For me, simultaneously the best and worst thing about our field is how easily
everything either falls under the umbrella of psychology or can be harnessed and utilized as part of it. Our field is unbelievably diverse. This is good because I can study virtually anything I want to and call it psychology. As a soft money faculty in an AMC I sometimes joke that my job description is basically "Do whatever the hell you want, just make sure you pay for it yourself." This is bad because - being who I am - I feel the need to study everything and thus often feel like I don't have an expertise.

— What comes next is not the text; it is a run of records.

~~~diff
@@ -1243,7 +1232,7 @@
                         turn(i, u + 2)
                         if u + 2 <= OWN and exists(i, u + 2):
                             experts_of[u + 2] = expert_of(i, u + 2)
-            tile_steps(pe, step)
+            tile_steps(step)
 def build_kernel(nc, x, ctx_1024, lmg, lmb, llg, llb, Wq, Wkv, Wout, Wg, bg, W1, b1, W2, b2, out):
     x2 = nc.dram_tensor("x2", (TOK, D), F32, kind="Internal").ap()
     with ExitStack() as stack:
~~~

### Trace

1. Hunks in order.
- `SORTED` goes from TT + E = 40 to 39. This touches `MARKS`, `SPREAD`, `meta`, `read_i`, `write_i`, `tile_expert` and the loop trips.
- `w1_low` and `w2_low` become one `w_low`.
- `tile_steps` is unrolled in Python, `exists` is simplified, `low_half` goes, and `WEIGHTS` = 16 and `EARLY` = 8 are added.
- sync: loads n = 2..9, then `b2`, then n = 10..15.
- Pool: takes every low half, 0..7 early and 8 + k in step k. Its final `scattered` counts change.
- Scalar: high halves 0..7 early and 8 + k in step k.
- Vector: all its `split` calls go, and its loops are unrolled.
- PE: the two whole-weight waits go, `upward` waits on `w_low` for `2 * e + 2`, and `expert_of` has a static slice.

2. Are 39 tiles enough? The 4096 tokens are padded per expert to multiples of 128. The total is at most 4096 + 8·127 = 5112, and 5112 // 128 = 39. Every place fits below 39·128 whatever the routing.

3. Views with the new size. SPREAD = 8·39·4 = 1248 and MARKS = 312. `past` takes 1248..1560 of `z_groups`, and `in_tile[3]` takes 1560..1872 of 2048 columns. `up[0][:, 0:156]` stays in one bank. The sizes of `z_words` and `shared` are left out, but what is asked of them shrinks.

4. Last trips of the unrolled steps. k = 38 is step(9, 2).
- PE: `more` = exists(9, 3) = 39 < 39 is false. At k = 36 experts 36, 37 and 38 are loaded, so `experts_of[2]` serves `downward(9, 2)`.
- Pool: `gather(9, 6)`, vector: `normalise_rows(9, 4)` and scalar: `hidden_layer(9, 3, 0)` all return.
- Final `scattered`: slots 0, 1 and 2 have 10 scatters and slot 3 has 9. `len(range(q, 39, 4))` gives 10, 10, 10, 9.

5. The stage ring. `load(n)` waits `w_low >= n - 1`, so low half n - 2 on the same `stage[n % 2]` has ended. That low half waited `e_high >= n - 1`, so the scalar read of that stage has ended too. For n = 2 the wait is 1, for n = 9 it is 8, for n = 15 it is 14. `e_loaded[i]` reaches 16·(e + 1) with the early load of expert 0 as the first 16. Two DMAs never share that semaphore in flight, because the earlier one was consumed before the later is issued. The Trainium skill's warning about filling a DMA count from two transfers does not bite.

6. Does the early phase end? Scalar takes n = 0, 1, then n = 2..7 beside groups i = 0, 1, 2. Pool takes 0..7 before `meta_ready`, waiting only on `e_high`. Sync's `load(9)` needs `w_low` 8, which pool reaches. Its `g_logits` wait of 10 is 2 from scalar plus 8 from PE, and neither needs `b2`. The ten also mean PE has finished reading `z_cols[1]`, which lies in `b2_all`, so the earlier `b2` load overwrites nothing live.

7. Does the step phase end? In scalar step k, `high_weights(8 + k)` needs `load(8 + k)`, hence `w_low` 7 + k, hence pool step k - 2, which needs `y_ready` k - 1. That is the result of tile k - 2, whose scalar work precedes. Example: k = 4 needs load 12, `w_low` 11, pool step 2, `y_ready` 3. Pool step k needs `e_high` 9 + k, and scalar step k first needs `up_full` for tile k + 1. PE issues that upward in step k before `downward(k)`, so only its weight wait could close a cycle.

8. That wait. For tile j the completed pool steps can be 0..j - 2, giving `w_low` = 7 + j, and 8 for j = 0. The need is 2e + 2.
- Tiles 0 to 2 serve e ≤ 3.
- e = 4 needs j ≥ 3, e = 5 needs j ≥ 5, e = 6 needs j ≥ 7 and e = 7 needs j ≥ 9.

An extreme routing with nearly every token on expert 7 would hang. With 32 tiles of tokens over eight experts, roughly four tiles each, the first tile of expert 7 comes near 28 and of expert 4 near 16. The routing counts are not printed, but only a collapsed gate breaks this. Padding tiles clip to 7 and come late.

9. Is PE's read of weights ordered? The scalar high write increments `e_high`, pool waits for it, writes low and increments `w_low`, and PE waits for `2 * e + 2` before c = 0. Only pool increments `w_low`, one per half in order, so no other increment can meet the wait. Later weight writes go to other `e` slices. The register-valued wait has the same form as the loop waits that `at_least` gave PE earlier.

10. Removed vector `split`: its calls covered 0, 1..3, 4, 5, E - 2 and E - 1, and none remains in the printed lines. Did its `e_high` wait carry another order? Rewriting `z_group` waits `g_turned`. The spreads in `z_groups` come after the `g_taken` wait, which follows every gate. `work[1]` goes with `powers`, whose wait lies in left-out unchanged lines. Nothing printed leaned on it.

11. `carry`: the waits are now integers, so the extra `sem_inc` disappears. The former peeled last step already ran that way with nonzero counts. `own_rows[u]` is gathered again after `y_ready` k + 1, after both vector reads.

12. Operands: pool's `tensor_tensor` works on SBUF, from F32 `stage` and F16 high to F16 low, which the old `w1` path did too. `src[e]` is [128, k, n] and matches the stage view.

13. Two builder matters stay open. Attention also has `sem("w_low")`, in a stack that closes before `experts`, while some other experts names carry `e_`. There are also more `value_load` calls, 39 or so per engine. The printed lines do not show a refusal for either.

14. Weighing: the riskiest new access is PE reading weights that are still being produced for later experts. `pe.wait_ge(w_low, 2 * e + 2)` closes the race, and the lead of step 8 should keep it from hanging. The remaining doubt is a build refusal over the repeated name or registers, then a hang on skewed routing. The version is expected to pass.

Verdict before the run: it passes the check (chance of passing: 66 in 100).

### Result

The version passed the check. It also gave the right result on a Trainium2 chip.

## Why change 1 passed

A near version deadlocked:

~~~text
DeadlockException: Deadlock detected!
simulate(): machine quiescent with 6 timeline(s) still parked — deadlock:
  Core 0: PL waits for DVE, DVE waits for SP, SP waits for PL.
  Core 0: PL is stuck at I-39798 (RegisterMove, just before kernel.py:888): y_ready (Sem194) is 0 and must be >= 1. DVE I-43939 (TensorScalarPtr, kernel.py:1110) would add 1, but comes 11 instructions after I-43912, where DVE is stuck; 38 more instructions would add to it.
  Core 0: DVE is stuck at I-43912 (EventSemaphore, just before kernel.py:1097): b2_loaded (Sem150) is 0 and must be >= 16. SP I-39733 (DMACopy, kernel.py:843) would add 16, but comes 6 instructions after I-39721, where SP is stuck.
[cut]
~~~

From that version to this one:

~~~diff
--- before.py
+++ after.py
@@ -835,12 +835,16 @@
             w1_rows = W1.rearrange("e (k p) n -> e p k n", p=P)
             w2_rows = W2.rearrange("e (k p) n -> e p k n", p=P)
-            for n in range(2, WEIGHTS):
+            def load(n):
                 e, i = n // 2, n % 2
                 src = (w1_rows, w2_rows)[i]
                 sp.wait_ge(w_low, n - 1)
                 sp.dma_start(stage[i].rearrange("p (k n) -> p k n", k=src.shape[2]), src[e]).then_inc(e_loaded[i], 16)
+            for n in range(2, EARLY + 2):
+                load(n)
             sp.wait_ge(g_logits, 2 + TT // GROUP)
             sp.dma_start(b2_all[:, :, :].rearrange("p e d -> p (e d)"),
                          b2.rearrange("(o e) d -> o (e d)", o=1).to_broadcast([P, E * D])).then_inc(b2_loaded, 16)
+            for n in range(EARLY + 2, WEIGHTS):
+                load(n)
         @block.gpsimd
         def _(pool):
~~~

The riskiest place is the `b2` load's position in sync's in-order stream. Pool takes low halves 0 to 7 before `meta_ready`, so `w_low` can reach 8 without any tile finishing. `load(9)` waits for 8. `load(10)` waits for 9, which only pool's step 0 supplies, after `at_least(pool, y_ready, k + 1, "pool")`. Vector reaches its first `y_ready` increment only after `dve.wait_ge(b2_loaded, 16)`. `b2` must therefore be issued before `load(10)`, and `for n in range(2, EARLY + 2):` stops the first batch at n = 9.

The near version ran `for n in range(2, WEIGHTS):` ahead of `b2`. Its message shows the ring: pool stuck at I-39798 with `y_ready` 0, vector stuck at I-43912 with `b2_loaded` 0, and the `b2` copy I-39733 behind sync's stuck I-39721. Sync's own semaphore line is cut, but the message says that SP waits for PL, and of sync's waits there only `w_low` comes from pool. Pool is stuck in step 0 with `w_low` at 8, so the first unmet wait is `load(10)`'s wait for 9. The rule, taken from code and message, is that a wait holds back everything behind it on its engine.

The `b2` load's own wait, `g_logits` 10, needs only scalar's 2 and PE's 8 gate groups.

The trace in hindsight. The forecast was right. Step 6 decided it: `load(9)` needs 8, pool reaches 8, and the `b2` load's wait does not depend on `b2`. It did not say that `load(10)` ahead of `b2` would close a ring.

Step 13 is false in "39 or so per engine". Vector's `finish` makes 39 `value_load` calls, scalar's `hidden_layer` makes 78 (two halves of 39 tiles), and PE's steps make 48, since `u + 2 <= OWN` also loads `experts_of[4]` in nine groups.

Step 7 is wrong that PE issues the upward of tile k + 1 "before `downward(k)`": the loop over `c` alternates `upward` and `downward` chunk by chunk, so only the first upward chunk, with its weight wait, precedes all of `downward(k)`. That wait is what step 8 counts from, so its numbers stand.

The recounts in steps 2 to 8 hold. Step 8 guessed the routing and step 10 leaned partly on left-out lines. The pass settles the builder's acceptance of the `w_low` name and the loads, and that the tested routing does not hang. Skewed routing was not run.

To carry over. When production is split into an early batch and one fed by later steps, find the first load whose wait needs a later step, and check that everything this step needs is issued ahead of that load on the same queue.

Fields I have collaborated with now or in the recent past:
Oncology, internal medicine, thoracic surgery, genetics, molecular biology, marine ecology, computer science, computer engineering, nursing, public health, neuroscience, cognitive science, counseling, education, infectious disease, biostatistics, sociology, bioinformatics, exercise science, user-centered design/human factors.

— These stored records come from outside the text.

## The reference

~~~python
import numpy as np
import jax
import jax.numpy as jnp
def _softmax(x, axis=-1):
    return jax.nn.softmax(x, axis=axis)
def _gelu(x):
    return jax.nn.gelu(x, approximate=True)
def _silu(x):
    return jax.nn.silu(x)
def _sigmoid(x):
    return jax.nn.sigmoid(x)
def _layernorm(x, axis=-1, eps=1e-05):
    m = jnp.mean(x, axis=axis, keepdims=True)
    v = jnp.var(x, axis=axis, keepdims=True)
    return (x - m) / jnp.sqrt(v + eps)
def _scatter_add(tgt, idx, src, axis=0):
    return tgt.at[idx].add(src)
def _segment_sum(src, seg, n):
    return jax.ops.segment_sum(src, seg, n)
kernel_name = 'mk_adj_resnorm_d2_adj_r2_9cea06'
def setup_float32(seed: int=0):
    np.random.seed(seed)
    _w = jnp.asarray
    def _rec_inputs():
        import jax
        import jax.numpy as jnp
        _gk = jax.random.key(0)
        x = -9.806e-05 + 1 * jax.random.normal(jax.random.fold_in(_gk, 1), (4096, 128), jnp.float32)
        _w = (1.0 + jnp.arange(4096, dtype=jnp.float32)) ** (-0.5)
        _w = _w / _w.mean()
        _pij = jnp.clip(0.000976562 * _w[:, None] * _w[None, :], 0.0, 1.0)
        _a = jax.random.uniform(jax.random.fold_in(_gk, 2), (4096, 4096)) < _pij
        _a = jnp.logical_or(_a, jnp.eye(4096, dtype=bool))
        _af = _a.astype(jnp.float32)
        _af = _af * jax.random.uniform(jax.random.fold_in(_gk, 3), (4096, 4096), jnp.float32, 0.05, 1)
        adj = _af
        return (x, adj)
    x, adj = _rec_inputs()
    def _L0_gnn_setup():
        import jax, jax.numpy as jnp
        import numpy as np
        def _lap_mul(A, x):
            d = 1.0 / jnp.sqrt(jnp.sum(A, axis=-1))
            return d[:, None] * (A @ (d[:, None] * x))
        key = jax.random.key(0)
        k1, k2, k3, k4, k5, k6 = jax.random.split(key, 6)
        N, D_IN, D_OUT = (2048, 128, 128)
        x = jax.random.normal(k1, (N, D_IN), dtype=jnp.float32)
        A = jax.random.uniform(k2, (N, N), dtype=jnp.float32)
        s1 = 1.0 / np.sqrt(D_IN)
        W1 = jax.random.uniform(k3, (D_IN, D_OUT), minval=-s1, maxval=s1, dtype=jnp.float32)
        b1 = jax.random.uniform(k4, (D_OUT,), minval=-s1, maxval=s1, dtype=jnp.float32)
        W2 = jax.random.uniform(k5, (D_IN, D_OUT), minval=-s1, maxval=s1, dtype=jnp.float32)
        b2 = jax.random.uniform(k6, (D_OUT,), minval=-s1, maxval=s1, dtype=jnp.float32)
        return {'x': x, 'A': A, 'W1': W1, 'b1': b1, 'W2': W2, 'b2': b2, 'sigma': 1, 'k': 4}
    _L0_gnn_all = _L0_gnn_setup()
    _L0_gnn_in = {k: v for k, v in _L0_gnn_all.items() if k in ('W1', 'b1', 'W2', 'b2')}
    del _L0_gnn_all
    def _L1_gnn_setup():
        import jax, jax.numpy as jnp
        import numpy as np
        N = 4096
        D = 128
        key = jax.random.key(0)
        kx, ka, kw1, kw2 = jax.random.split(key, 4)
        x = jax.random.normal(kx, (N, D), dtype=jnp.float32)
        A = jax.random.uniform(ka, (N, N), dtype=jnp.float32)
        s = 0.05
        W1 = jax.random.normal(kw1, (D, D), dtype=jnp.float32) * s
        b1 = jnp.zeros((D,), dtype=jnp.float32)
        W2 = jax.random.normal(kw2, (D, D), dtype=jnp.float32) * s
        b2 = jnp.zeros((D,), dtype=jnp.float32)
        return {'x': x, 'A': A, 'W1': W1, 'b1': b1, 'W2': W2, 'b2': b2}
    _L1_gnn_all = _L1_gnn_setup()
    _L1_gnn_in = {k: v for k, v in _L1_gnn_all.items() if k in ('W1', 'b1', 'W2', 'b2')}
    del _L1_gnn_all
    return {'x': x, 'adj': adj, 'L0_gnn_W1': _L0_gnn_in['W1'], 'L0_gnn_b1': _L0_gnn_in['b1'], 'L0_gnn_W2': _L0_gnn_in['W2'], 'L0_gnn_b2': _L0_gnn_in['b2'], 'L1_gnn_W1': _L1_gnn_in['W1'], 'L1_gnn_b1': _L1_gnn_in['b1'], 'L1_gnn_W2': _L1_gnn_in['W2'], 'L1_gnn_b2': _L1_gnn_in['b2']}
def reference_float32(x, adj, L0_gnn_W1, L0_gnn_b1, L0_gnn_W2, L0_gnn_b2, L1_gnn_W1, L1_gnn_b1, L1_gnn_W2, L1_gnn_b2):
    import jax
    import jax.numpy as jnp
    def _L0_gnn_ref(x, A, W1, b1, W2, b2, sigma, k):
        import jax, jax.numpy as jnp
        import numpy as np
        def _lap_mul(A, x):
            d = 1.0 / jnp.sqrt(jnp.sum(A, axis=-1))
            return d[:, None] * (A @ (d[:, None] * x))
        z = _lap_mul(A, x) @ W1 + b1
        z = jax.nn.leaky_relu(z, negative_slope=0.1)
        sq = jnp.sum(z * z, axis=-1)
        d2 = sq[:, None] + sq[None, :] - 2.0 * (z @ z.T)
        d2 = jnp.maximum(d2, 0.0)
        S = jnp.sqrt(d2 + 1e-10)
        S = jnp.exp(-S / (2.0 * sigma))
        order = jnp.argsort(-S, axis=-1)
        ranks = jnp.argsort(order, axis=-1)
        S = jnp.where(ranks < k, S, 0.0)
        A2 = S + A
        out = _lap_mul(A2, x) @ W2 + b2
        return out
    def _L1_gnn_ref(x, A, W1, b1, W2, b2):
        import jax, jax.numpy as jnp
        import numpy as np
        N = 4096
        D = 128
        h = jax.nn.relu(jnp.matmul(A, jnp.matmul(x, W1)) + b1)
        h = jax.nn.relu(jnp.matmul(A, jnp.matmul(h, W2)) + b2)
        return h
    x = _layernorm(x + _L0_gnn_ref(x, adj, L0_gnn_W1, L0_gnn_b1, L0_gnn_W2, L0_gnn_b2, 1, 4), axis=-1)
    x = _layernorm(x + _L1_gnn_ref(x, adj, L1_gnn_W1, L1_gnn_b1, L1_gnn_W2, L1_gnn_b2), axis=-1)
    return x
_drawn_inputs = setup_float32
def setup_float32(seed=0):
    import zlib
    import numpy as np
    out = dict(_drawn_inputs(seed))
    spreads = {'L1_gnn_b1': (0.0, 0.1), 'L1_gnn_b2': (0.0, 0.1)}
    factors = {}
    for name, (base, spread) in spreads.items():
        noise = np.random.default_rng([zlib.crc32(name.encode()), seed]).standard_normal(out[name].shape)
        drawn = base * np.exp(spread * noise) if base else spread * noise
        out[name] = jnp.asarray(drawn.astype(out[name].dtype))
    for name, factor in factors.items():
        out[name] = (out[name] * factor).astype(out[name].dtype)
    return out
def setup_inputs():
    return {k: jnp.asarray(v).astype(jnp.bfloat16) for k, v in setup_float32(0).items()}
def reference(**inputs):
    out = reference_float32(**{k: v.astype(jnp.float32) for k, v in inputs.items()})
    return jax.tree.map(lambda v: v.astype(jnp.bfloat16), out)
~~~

In the one sense, this is awesome. Quite literally, yesterday I was on a Zoom call with NIH and a computational neuroscientist discussing an upcoming grant application where we will be attempting to translate new mathematical models of memory into a novel exposure therapy protocol we think has the potential to vastly improve efficacy. After the call I emailed with a collaborator who exclusively studies marine ecology but given they are routinely 10+ years ahead of anything we do to study activity patterns, is working with me to develop a new digital health transdiagnostic assessment method. He sends me an article on bird flight patterns that I promptly scan because yes - it turns out that understanding things like bird migration and how sonar affects whale movement patterns is relevant to my job as a clinical psychologist and I desperately wish I knew more about it. I then put on my therapist hat and called a couple patients to get back on my schedule and did some brief supportive therapy/problem-solving by phone. This is not an atypical day for me, by any stretch of the imagination. The downside is that it can be utterly exhausting because keeping up on all these things is impossible. I could work 16 hour days, 7 days/week and still feel like I'm falling further and further behind. So it has pros and cons
In retrospect, I should probably have been a bit more focused from the get-go and then branched out more carefully, but that ship has sailed at this point.
edit: I forgot physics, radiology and philosophy!